Nothing in the records should be altered; retype them all exactly.

------------

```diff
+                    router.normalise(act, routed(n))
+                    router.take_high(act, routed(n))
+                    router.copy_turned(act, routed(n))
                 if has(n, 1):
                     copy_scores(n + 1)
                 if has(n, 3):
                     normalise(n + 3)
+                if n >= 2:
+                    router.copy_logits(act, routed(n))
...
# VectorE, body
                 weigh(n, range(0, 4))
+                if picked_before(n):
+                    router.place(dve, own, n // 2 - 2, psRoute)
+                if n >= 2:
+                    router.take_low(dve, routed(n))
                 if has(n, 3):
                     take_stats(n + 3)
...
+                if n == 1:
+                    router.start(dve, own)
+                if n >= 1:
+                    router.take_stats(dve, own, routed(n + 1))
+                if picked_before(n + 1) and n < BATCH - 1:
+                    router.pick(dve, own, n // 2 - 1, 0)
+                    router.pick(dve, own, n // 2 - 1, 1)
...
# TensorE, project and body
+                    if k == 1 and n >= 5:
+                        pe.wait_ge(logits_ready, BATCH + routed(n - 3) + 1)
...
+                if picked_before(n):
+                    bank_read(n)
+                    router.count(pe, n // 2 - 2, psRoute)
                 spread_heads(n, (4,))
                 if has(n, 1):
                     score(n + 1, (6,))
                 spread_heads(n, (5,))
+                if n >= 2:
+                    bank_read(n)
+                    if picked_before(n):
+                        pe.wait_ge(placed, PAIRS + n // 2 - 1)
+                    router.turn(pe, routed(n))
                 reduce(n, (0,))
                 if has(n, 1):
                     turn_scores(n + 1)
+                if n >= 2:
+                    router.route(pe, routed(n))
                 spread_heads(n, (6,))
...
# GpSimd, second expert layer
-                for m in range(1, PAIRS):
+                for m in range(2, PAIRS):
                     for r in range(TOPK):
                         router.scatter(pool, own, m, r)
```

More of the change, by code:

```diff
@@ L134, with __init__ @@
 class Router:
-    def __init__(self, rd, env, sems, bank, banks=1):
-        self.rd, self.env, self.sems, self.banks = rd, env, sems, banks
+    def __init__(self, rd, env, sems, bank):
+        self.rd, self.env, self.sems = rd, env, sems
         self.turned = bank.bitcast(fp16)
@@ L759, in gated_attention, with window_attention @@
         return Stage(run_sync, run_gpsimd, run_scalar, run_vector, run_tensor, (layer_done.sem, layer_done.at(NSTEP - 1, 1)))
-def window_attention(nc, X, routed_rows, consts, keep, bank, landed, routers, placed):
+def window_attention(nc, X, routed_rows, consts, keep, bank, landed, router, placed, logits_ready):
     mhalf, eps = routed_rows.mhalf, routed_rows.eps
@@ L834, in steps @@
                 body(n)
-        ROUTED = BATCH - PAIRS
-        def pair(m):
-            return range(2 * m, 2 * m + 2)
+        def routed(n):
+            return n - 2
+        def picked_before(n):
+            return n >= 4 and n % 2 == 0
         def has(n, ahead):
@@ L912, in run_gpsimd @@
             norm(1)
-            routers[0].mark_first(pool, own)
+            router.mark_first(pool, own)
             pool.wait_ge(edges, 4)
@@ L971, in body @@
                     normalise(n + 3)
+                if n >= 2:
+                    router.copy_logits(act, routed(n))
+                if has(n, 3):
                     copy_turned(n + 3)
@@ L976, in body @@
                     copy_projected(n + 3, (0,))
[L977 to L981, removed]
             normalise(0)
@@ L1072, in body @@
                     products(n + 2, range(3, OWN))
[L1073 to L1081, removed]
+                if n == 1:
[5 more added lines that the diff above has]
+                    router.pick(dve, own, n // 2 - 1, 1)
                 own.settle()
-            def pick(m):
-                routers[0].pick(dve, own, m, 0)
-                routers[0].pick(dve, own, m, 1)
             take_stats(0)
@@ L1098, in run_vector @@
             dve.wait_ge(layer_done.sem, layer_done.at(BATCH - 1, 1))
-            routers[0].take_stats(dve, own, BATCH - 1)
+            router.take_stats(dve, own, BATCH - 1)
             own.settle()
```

------------

> _Response box_
```diff
+                    router.normalise(act, routed(n))
+                    router.take_high(act, routed(n))
+                    router.copy_turned(act, routed(n))
                 if has(n, 1):
                     copy_scores(n + 1)
                 if has(n, 3):
                     normalise(n + 3)
+                if n >= 2:
+                    router.copy_logits(act, routed(n))
...
# VectorE, body
                 weigh(n, range(0, 4))
+                if picked_before(n):
+                    router.place(dve, own, n // 2 - 2, psRoute)
+                if n >= 2:
+                    router.take_low(dve, routed(n))
                 if has(n, 3):
                     take_stats(n + 3)
...
+                if n == 1:
+                    router.start(dve, own)
+                if n >= 1:
+                    router.take_stats(dve, own, routed(n + 1))
+                if picked_before(n + 1) and n < BATCH - 1:
+                    router.pick(dve, own, n // 2 - 1, 0)
+                    router.pick(dve, own, n // 2 - 1, 1)
...
# TensorE, project and body
+                    if k == 1 and n >= 5:
+                        pe.wait_ge(logits_ready, BATCH + routed(n - 3) + 1)
...
+                if picked_before(n):
+                    bank_read(n)
+                    router.count(pe, n // 2 - 2, psRoute)
                 spread_heads(n, (4,))
                 if has(n, 1):
                     score(n + 1, (6,))
                 spread_heads(n, (5,))
+                if n >= 2:
+                    bank_read(n)
+                    if picked_before(n):
+                        pe.wait_ge(placed, PAIRS + n // 2 - 1)
+                    router.turn(pe, routed(n))
                 reduce(n, (0,))
                 if has(n, 1):
                     turn_scores(n + 1)
+                if n >= 2:
+                    router.route(pe, routed(n))
                 spread_heads(n, (6,))
...
# GpSimd, second expert layer
-                for m in range(1, PAIRS):
+                for m in range(2, PAIRS):
                     for r in range(TOPK):
                         router.scatter(pool, own, m, r)
```

More of the change, by code:

```diff
@@ L134, with __init__ @@
 class Router:
-    def __init__(self, rd, env, sems, bank, banks=1):
-        self.rd, self.env, self.sems, self.banks = rd, env, sems, banks
+    def __init__(self, rd, env, sems, bank):
+        self.rd, self.env, self.sems = rd, env, sems
         self.turned = bank.bitcast(fp16)
@@ L759, in gated_attention, with window_attention @@
         return Stage(run_sync, run_gpsimd, run_scalar, run_vector, run_tensor, (layer_done.sem, layer_done.at(NSTEP - 1, 1)))
-def window_attention(nc, X, routed_rows, consts, keep, bank, landed, routers, placed):
+def window_attention(nc, X, routed_rows, consts, keep, bank, landed, router, placed, logits_ready):
     mhalf, eps = routed_rows.mhalf, routed_rows.eps
@@ L834, in steps @@
                 body(n)
-        ROUTED = BATCH - PAIRS
-        def pair(m):
-            return range(2 * m, 2 * m + 2)
+        def routed(n):
+            return n - 2
+        def picked_before(n):
+            return n >= 4 and n % 2 == 0
         def has(n, ahead):
@@ L912, in run_gpsimd @@
             norm(1)
-            routers[0].mark_first(pool, own)
+            router.mark_first(pool, own)
             pool.wait_ge(edges, 4)
@@ L971, in body @@
                     normalise(n + 3)
+                if n >= 2:
+                    router.copy_logits(act, routed(n))
+                if has(n, 3):
                     copy_turned(n + 3)
@@ L976, in body @@
                     copy_projected(n + 3, (0,))
[L977 to L981, removed]
             normalise(0)
@@ L1072, in body @@
                     products(n + 2, range(3, OWN))
[L1073 to L1081, removed]
+                if n == 1:
[5 more added lines that the diff above has]
+                    router.pick(dve, own, n // 2 - 1, 1)
                 own.settle()
-            def pick(m):
-                routers[0].pick(dve, own, m, 0)
-                routers[0].pick(dve, own, m, 1)
             take_stats(0)
@@ L1098, in run_vector @@
             dve.wait_ge(layer_done.sem, layer_done.at(BATCH - 1, 1))
-            routers[0].take_stats(dve, own, BATCH - 1)
+            router.take_stats(dve, own, BATCH - 1)
             own.settle()
```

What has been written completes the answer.